Giorgio Vescovo, MD, PhD, FESC; Luciano Dalla Libera, DChem; Francesco Serafini, MD; Cristiana Leprotti, MD; Luigi Facchin, MD; Maurizio Volterrani, MD, FESC; Claudio Ceconi, MD, FESC; ; Giovanni Battista Ambrosio, MD, FESC

From the First Department of Internal Medicine, Venice City Hospital, Venice, Italy (G.V., F.S., C.L., G.B.A.); the CNR Unit for Muscle Physiopathology, University of Padua, Padua, Italy (L.D.L.); the Department of Cardiology, Venice City Hospital, Venice, Italy (L.F.); and Cardiology and IRCCS, Gussago, Brescia, Italy (M.V., C.C.).

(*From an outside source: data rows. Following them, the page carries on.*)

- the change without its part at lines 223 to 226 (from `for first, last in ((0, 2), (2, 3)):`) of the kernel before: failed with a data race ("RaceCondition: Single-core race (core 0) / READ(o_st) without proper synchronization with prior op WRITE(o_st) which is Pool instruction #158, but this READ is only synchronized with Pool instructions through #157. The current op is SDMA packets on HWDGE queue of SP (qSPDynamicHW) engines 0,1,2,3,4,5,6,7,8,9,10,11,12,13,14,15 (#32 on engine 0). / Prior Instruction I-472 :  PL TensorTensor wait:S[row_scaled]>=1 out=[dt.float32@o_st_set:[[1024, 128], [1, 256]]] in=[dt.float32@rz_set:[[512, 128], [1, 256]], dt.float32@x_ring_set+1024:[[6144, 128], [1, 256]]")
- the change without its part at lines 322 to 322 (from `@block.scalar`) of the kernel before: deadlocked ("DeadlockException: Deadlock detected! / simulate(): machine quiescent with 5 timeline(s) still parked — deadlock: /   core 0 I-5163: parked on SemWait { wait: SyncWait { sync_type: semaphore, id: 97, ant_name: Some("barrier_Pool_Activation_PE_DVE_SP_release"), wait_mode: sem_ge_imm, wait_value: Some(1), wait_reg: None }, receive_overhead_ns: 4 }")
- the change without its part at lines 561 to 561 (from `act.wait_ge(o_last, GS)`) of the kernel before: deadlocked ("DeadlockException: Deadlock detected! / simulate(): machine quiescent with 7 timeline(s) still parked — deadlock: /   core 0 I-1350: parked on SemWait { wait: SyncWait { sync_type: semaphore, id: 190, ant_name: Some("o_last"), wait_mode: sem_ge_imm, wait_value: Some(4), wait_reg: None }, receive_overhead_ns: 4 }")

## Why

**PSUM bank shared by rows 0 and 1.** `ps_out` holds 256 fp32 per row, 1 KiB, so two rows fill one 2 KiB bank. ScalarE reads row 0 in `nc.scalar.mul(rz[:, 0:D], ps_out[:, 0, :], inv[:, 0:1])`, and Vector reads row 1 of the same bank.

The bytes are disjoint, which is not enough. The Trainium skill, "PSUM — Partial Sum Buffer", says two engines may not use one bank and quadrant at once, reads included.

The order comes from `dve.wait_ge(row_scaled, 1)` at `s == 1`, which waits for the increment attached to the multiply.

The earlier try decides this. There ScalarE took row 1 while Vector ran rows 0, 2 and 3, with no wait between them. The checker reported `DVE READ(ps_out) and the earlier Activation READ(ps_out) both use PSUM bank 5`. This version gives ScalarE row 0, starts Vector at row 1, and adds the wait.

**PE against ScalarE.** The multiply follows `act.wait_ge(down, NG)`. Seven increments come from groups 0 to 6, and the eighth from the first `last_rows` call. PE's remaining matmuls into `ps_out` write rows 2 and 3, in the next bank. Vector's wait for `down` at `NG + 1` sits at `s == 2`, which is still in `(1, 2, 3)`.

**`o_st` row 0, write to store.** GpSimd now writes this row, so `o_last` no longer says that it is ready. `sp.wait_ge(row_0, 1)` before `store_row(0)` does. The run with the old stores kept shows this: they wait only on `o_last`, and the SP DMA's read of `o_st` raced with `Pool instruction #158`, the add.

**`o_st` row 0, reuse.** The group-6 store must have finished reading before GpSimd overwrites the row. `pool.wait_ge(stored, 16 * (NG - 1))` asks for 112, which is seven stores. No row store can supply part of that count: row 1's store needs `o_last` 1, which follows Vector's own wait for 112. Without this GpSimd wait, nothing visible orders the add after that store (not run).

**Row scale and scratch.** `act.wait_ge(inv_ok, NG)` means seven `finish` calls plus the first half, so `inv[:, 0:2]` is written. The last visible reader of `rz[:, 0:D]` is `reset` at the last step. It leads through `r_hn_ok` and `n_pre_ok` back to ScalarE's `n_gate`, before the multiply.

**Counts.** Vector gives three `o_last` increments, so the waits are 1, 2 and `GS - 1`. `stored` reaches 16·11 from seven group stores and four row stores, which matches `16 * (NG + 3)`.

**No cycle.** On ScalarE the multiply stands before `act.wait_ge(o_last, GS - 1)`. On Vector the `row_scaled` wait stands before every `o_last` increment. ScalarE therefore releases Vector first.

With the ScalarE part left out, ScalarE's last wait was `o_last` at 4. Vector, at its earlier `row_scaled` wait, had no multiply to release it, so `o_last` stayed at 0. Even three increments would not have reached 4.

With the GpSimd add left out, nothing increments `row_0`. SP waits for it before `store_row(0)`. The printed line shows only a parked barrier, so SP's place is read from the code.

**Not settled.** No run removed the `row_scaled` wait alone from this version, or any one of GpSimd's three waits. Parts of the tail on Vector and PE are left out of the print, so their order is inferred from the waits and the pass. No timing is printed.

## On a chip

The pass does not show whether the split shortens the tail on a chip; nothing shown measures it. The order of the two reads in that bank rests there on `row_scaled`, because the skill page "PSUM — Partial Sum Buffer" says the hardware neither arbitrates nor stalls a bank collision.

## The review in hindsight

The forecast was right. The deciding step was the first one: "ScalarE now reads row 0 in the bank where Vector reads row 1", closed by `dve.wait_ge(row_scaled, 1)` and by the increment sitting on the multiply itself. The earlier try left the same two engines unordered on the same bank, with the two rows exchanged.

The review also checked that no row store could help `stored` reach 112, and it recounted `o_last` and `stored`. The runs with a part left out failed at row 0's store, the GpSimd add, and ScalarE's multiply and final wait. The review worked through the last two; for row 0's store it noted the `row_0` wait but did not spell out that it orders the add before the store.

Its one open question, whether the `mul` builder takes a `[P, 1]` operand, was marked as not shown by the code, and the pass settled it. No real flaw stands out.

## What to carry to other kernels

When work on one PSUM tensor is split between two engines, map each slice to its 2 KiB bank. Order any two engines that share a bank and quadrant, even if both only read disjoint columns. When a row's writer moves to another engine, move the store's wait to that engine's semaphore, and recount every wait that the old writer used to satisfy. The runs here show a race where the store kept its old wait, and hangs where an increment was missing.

Correspondence to Giorgio Vescovo, MD, PhD, FESC, First Department of Internal Medicine, Venice City Hospital, 30100 Venice, Italy. E-mail ldl{at}civ.bio.unipd.it

Background—In congestive heart failure, fatigue-resistant, oxidative, slow type I fibers are decreased in leg skeletal muscle, contributing to exercise capacity (EC) limitation. The mechanisms by which ACE inhibitors and AII antagonists improve EC is still unclear. We tested the hypothesis that improvement in EC is related to changes in skeletal muscle composition toward type I fibers.

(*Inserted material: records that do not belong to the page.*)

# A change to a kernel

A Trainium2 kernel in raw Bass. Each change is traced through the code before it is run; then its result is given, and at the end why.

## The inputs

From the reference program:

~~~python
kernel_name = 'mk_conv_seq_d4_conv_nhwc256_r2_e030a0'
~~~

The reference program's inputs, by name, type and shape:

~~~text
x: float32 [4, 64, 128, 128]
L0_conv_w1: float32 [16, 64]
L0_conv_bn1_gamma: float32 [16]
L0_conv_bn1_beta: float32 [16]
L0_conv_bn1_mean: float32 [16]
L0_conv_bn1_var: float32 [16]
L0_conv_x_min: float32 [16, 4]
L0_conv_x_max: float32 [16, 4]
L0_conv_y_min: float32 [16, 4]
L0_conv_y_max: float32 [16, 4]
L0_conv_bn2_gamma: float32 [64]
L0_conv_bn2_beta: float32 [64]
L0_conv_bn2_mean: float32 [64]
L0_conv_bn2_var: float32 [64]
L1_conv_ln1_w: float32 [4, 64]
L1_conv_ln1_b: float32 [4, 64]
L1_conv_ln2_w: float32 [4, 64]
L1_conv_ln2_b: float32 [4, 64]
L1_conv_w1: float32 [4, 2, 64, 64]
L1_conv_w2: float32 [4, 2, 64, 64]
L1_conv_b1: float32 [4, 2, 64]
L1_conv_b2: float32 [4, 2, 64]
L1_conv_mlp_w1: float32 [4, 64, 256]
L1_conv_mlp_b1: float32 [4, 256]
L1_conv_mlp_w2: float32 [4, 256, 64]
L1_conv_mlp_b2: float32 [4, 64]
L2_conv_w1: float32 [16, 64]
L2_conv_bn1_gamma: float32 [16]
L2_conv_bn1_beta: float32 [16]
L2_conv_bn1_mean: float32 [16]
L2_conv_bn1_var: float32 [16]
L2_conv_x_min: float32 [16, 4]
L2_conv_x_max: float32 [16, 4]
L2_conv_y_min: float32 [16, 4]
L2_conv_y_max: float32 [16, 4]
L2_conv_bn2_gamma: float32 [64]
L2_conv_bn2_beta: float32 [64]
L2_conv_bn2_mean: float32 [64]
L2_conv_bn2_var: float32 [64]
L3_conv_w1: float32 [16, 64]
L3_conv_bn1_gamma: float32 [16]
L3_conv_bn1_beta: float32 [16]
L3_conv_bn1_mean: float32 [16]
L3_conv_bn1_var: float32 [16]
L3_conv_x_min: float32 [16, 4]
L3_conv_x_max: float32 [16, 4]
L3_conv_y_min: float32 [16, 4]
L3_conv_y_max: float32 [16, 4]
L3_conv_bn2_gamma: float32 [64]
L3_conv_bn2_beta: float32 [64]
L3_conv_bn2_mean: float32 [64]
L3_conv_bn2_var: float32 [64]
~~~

Methods and Results—Eight patients with congestive heart failure, NYHA classes I through IV, were treated for 6 months with enalapril (E) 20 mg/d, and another 8 with losartan (L) 50 mg/d. EC was assessed with maximal cardiopulmonary exercise testing at baseline and after treatment. Myosin heavy chain (MHC) composition of the gastrocnemius was studied after electrophoretic separation of slow MHC1, fast oxidative MHC2a, and fast glycolytic MHC2b isoforms from needle microbiopsies obtained at baseline and after 6 months. EC improved in both groups. Peak O2 increased from 21.0±4.7 to 27.6±4.3 mL · kg-1 · min -1 (P=0.011) in the L group and from 17.5±5.0 to 25.0±5.5 mL · kg-1 · min -1 (P=0.014) in the E group. Similarly, ventilatory threshold changed from 15.0±4.0 to 19.9±4.9 mL (P=0.049) with L and from 12.0±1.9 to 15.4±3.5 mL (P=0.039) with E. MCH1 increased from 61.2±11.2% to 75.4±7.6% with L (P=0.012) and from 60.6±13.1% to 80.1±10.9% (P=0.006) with E. Similarly, MHC2a decreased from 21.20±9.5% to 12.9±4.4% (P=0.05) with L and from 19.9±7.8% to 11.8±7.9% (P=0.06) with E. MHC2b changed from 17.5±6.5% to 11.7±5.2% (P=0.07) with L and from 19.5±6.4% to 8.1±4.6% (P=0.0015) with E. There was a significant correlation between net changes in MHC1 and absolute changes in peak O2 (r2=0.29, P=0.029) and a trend to significance for MHC2a and 2b.

Conclusions—Six months' treatment with L and with E produces an improvement in EC of similar magnitude. These changes are accompanied by a reshift of MHCs of leg skeletal muscle toward the slow, more fatigue-resistant isoforms. Magnitude of MHC1 changes correlates with the net peak O2 gain, which suggests that improved EC may be caused by favorable biochemical changes occurring in the skeletal muscle.